Laying A Solid Foundation for Succession
Legacy Precision Molds in Grand Rapids, Michigan, is a family-owned company in the truest sense. Tom VanRee, president, founded the company in 1995. His wife, Mary, worked alongside him, serving as bookkeeper and providing administrative support – a role she continues to play today. Fifteen years ago, son Tyler entered the family business right out of high school and is now vice president and a co-owner. He was followed by his brother, Seth, who came on board 10 years ago. Seth is a three- and five-axis CNC operator.
“My parents went through an extensive, year-long process of working through both their estate and business succession plans, finalizing the details by early 2013,” Tyler VanRee says. “They partnered with a professional who was experienced in all facets, including estate planning, business sale and acquisition, succession planning, tax planning and accounting. He helped develop a solid plan with several options that worked well for everyone involved.”
First off, I had to bare my soul, basically.

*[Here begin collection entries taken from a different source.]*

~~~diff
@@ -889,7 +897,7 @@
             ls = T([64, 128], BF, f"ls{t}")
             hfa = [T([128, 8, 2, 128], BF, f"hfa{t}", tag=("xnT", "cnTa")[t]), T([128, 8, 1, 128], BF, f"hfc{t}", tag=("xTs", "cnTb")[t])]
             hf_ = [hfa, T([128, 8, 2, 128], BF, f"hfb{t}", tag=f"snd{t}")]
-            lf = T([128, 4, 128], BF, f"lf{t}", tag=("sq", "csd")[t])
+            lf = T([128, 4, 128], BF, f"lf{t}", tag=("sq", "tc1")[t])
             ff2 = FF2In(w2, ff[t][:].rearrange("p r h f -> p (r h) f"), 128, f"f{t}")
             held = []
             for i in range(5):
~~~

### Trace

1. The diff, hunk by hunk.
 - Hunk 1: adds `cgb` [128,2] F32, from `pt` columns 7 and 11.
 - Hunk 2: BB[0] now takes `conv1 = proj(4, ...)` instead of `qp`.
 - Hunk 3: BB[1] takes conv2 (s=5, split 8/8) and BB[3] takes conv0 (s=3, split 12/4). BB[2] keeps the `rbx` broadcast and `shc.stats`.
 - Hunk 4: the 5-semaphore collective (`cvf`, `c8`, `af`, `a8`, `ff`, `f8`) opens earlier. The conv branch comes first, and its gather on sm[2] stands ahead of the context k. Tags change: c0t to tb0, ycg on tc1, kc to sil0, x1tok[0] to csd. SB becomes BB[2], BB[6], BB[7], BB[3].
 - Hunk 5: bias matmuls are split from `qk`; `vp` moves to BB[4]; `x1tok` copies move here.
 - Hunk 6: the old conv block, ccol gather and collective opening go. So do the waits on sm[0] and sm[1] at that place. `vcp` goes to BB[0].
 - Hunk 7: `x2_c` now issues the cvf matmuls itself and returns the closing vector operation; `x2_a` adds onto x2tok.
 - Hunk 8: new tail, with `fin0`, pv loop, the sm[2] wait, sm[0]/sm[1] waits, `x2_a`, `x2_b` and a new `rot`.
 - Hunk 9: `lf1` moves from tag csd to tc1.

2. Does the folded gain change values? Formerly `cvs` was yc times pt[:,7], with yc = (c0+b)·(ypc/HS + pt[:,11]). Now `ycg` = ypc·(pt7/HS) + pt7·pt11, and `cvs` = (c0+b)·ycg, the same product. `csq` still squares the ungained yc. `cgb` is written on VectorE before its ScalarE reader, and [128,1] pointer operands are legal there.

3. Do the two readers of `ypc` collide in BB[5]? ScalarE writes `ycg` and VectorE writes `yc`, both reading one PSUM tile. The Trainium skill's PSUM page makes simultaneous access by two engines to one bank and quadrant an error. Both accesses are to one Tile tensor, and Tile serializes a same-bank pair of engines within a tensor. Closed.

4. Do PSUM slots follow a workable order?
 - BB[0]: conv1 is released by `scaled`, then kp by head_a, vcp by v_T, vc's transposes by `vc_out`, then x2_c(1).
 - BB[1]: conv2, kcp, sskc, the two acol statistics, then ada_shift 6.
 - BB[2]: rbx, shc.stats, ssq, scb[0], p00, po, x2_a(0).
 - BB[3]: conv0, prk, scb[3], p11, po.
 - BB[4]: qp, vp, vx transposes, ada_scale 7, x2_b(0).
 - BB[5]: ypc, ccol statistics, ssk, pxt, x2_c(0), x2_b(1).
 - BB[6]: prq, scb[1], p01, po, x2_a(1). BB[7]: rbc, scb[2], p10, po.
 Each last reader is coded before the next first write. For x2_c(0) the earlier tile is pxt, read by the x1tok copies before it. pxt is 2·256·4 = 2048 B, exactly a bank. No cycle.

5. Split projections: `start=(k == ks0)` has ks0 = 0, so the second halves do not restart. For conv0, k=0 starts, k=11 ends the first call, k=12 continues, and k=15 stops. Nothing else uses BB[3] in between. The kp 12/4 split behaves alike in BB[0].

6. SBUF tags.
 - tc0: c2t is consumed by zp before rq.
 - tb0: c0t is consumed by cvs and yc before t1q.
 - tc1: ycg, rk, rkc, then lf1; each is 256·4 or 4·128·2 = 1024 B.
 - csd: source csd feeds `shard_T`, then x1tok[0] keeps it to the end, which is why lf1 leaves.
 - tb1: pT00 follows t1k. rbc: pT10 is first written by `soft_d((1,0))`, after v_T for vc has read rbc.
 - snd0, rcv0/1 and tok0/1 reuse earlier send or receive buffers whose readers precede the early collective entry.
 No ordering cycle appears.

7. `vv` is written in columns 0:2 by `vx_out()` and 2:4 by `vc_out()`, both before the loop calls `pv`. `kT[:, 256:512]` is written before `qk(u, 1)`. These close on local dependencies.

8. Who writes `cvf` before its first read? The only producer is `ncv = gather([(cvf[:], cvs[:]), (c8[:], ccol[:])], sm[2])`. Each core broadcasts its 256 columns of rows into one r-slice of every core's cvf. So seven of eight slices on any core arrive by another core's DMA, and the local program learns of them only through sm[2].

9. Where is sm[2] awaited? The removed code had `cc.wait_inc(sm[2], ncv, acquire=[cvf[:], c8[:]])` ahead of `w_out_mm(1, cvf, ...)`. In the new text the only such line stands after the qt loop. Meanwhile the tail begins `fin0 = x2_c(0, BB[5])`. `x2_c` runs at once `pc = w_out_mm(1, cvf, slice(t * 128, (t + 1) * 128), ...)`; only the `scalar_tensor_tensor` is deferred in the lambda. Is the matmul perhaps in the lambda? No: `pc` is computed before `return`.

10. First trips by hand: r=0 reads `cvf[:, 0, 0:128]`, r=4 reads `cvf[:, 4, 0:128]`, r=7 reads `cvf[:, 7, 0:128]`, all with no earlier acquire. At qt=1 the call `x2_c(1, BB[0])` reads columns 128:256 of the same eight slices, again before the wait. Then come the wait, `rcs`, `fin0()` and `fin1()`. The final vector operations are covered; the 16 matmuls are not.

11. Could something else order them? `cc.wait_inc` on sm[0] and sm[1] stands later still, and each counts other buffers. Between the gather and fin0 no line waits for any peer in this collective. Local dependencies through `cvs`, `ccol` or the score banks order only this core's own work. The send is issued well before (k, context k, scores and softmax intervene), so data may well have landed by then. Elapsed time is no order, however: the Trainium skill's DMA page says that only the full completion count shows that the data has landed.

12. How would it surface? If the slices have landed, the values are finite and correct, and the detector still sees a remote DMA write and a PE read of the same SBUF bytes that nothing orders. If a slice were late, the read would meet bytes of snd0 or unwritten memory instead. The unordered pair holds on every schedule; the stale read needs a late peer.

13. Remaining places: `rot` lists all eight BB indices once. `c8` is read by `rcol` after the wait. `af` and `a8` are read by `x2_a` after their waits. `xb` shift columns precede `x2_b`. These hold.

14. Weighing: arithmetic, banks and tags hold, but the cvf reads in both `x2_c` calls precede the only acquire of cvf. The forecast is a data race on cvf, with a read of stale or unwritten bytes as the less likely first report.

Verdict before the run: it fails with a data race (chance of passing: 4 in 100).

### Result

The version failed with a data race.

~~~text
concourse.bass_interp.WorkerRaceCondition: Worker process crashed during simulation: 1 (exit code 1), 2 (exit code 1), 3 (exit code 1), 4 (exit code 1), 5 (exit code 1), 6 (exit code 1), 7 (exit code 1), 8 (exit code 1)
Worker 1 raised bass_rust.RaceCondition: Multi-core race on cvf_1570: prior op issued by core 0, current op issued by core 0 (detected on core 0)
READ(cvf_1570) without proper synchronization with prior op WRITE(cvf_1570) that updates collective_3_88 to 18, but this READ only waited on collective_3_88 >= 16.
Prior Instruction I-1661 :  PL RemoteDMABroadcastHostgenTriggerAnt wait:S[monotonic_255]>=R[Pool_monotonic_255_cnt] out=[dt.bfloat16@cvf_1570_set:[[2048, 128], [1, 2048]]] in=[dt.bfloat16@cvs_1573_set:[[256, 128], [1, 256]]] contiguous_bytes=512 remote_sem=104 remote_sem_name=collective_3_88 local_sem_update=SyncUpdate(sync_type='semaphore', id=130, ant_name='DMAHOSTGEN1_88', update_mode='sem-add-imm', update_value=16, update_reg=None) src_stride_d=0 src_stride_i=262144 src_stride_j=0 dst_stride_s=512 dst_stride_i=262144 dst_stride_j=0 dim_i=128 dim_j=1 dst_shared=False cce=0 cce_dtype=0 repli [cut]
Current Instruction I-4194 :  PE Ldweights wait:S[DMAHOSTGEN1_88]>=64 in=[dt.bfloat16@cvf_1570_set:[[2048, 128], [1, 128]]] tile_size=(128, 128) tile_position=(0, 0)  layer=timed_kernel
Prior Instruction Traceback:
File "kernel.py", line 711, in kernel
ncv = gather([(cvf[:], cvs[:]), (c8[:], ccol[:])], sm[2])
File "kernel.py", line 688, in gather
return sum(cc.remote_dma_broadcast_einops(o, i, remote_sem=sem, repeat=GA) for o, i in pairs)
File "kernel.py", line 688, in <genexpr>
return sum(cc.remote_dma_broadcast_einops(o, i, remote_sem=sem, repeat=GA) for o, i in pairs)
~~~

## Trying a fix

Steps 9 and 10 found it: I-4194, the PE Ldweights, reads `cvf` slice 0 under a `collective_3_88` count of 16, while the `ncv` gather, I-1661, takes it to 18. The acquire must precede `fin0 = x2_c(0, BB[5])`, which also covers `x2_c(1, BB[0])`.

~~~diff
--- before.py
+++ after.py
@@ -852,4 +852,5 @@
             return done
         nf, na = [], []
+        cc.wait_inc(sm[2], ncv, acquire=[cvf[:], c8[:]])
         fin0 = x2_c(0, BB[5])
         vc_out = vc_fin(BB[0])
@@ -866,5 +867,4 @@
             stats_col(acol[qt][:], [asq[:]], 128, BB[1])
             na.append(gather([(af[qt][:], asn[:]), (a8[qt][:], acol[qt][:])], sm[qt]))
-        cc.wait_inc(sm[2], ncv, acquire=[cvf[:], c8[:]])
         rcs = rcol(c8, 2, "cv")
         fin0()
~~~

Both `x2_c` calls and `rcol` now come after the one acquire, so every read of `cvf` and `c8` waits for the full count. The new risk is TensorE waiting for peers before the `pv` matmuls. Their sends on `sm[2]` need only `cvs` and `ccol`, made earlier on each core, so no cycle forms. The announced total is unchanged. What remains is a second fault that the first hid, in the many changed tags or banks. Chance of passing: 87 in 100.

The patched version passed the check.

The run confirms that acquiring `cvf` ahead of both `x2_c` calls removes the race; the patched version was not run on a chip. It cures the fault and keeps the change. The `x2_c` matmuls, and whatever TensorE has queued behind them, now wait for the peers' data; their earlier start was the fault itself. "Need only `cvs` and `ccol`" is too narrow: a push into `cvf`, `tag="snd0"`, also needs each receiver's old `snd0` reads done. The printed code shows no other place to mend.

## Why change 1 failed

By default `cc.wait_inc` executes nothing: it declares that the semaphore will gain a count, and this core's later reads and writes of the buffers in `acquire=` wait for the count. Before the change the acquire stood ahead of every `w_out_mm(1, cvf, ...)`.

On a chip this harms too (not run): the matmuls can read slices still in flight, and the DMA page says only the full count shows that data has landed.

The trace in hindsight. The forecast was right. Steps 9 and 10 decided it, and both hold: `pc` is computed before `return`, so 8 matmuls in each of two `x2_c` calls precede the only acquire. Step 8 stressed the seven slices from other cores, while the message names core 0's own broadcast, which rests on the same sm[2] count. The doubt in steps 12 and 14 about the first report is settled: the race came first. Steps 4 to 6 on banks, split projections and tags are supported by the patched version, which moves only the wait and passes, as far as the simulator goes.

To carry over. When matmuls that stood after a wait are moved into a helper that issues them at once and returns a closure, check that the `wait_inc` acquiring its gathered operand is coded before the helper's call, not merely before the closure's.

In a podcast interview with MoldMaking Technology’s Editorial Director Christina Fuges on The Manufacturing Alliance, Tom VanRee shares his thoughts on the process of building a succession plan. “First off, I had to bare my soul, basically,” he says. “We started from the ground up, figuring out all the dynamics of how we are going to do this for the rest of family. But it has been an eye opener, too. At the tail end of the process, we brought Tyler in, and we met with him as a team and made him a partner.” While son Seth is not a partner, that could change in the future.” Tyler says that at the time, his brother did not have an interest in ownership. “But he plays an important and vital role in the business, and there is a lot of value in that,” he says.
While Tom and Mary VanRee did not involve Tyler in the finite business of working with the consultant, they did make sure to explain to him what they had in mind and ask him if he was comfortable with the plan that was developed. “I applaud them because after that was all done they called a family meeting around a dinner table and mom and dad basically said, ‘hey, this is how it's all going to unravel over the next five, 10, 15 or 20 years, and this is what we've done to make sure it's fair for everyone involved.”
“Communication is critical,” Tom says. “I’ve seen businesses implode due to lack of communication.”
Asked what advice he would give to a fellow business owner who has not yet ventured into creating a succession plan, Tom says, “Just do it. Get started. It’s a big step. I thought about it for two years. Once you start going through the process, you learn a lot about yourself and your business and how they tie together.” He adds that even for those who may not have a son or daughter to take the business on, it is important to put one’s affairs in order such that it would make the business entity look more attractive to a potential outside buyer.
Once you start going through the process, you learn a lot about yourself and your business and how they tie together.
Tyler says the consultant raised another important consideration that was eye opening. “He said that before the transition between dad and me fully takes effect, it's wise for me to already have a succession plan in place. I was thinking to myself why in the world would I want that? Why wouldn't I just wait 20 years and figure that out when I'm about to retire? But tomorrow is never guaranteed for anybody, and if I'm going to take ownership, I'm responsible for every team member I have out there. I'm supporting families, and if I don't do my due diligence to ensure that this business can be sustained without me, then I failed them.”